FireWatch

High risk area
Low risk area
Safety Resources

Inspiration

California has always been an extremely fire-prone state. The Palisade Fires hit close to home, especially one of our group members who lives in LA County. With the fires in Palisades affecting millions, we aimed to design a system to better predict fire spread and burn areas. Users could plan to see if they were in danger of being ordered to evacuate and prepare in advance.

What it does

The app displays a map of all current fires, updated daily. When the user clicks on the map, we calculate the risk from the closest fire and output whether the user's location is safe or within the danger zone. The risk is calculated using current weather and geographical data, and if the user is at risk from the closest fire, we output the predicted burn radius.

How we built it

We trained a Random Forest Regressor model on a dataset with information about forest fires and the terrain and conditions surrounding the incident. We used the columns time of year, precipitation, humidity, wind speed, and temperature to train the model. After tuning the hyperparameters, we uploaded the trained model into our Streamlit app, which scrapes data about current weather conditions based on location and feeds those parameters into the model. We also used the NASA FIRMS dataset to gather real-time information about fire location and filtered to show only fires above a certain severity threshold. The model outputted the predicted burn area and we measured the distance between the chosen location and the fire to determine if the user's location was safe or at risk.

Challenges we ran into

We had a lot of trouble finding a dataset for our ML model. Our initial dataset was a TFRecord file with 19 different files. The CNN model we made for this took an unreasonable amount of time to run and while dumping the file to upload to our Streamlit app, errors occurred while downloading and the model would not run correctly. The other option for our dataset was too large and caused the computer to crash multiple times. We solved this by taking only a certain number of rows, but the dataset’s formatting caused the accuracy to drastically reduce. Our last dataset was a CSV file but our initial models had low r2 scores, so we tuned the hyperparameters and tested different models.

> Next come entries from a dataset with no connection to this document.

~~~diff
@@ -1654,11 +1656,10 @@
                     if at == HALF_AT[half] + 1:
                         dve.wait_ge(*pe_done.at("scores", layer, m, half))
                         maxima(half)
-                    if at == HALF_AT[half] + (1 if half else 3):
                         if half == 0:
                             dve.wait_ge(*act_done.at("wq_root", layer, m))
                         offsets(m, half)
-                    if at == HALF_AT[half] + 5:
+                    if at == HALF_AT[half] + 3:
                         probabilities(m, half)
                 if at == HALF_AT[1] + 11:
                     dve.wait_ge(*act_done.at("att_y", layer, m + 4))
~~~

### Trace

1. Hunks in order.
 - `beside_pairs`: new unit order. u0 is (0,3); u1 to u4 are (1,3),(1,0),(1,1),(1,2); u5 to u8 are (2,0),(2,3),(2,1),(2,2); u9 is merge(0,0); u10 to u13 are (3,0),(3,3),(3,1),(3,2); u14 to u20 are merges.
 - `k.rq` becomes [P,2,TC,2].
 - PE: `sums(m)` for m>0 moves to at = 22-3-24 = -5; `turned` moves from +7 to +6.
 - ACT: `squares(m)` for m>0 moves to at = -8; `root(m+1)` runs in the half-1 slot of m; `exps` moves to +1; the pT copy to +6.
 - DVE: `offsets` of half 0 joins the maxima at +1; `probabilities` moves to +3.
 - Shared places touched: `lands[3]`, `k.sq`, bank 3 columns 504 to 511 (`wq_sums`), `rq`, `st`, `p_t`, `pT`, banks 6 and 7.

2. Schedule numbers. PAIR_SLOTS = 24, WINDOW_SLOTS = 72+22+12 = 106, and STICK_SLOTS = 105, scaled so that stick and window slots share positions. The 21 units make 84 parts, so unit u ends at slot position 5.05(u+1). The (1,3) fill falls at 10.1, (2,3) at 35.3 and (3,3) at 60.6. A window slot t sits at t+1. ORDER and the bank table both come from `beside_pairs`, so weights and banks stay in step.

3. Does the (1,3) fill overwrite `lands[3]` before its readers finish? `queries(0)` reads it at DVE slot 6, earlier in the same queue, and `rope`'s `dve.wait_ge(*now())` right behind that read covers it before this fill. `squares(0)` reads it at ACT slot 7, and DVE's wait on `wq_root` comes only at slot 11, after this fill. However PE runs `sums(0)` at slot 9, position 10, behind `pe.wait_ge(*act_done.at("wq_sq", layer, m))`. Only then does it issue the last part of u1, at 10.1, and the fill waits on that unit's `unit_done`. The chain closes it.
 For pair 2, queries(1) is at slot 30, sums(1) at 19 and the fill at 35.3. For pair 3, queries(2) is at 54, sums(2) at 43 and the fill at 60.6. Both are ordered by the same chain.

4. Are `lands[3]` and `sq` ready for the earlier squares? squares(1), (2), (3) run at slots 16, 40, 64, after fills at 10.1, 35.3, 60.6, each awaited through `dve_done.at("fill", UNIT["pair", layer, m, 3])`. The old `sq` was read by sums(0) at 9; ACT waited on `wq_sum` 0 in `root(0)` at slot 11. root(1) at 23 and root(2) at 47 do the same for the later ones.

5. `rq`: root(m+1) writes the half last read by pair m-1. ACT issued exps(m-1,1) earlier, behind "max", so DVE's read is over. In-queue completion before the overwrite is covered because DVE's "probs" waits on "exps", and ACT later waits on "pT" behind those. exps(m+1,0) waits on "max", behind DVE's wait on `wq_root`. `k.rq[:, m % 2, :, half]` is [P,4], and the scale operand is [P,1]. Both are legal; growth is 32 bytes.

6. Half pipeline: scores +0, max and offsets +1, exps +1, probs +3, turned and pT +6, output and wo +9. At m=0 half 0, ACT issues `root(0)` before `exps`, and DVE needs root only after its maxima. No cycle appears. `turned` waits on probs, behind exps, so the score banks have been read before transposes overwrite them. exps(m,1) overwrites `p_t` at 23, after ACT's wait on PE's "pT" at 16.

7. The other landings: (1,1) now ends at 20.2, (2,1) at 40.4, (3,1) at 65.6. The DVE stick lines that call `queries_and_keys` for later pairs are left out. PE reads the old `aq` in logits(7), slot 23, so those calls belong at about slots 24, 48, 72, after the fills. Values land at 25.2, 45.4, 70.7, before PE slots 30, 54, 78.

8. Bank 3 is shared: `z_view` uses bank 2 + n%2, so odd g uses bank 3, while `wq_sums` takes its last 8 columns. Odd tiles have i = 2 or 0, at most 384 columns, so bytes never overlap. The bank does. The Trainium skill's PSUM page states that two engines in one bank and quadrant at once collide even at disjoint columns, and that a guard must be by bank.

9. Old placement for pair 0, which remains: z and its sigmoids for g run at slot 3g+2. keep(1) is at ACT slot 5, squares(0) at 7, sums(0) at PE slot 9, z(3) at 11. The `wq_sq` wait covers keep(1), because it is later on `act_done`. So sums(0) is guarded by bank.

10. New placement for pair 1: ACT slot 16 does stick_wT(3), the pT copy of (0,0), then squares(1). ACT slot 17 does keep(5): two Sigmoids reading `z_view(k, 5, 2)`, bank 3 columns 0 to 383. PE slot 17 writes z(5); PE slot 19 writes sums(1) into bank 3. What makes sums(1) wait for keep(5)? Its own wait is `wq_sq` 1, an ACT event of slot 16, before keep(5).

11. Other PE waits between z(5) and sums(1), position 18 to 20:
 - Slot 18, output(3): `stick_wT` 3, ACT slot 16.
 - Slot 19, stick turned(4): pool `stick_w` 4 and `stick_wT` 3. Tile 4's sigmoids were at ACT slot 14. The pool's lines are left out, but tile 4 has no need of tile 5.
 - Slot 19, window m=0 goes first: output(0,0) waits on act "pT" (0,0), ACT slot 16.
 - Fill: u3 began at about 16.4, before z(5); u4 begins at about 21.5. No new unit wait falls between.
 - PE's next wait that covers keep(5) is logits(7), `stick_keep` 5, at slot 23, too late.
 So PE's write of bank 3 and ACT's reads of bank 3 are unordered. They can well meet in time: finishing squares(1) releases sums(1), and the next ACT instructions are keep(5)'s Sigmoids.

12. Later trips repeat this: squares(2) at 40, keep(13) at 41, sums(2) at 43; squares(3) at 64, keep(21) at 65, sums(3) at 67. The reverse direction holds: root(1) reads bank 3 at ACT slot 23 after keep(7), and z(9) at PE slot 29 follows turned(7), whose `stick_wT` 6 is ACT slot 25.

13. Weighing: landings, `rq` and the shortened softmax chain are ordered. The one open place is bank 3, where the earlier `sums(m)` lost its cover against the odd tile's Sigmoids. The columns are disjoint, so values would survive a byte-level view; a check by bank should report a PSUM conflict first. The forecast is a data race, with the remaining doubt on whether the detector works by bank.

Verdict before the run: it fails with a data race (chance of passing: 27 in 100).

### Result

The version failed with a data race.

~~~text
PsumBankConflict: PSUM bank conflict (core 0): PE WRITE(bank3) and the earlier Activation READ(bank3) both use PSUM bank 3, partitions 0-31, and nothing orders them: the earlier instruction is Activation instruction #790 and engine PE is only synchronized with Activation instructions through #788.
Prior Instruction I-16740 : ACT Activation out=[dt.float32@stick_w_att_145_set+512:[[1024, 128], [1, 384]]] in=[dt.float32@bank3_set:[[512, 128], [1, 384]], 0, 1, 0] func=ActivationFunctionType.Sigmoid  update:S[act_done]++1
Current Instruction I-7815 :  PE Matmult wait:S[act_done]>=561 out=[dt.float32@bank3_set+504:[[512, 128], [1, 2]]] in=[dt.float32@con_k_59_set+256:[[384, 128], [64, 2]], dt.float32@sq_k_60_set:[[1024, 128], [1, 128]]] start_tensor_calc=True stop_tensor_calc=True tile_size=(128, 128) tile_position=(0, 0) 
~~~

Accomplishments that we're proud of

Our model scrapes weather data from the web to provide accurate, real-time information based on only a location on a map. We made the user experience much easier because instead of having a user manually input weather data for the model, they only have to click on an area. The map API also allows the user to zoom in close enough for them to pick a highly specific location, which is more practical than a zip code. Houses closer to the fire will show higher risk while houses farther away could be outside the predicted risk area, which is more accurate than classifying an entire zip code as within the predicted evacuation zone or not.

What we learned

We learned how to scrape data and got experience deploying and using a machine-learning model for implementation in an app with user input and real-time data. While creating the machine learning model, we got to practice with different models and frameworks, such as Convolutional Neural Networks and TensorFlow. We had to work with different types of data, as our initial dataset was formatted in a TFRecord file and our real-time fire data was a CSV file, so we parsed each dataset in different ways. We also worked with different APIs to display the map and find weather data.

What's next for FireWatch

Our next steps are to generate a map of the predicted wildfire spread for each day. This model would take in a map of the fire data from the current day along with the weather and geographical information we scraped from the web. From this map, we could continue to output whether the user was at risk while showing which parts of their community were likely to be affected. We also plan to test other models and add data features to train a model with higher accuracy. When we initially tested CNN, it took an unreasonable amount of time to run with 15 epochs, so we would try a more complicated model like this but optimize it to make it feasible to train and run. We would also continue to improve the website’s interface.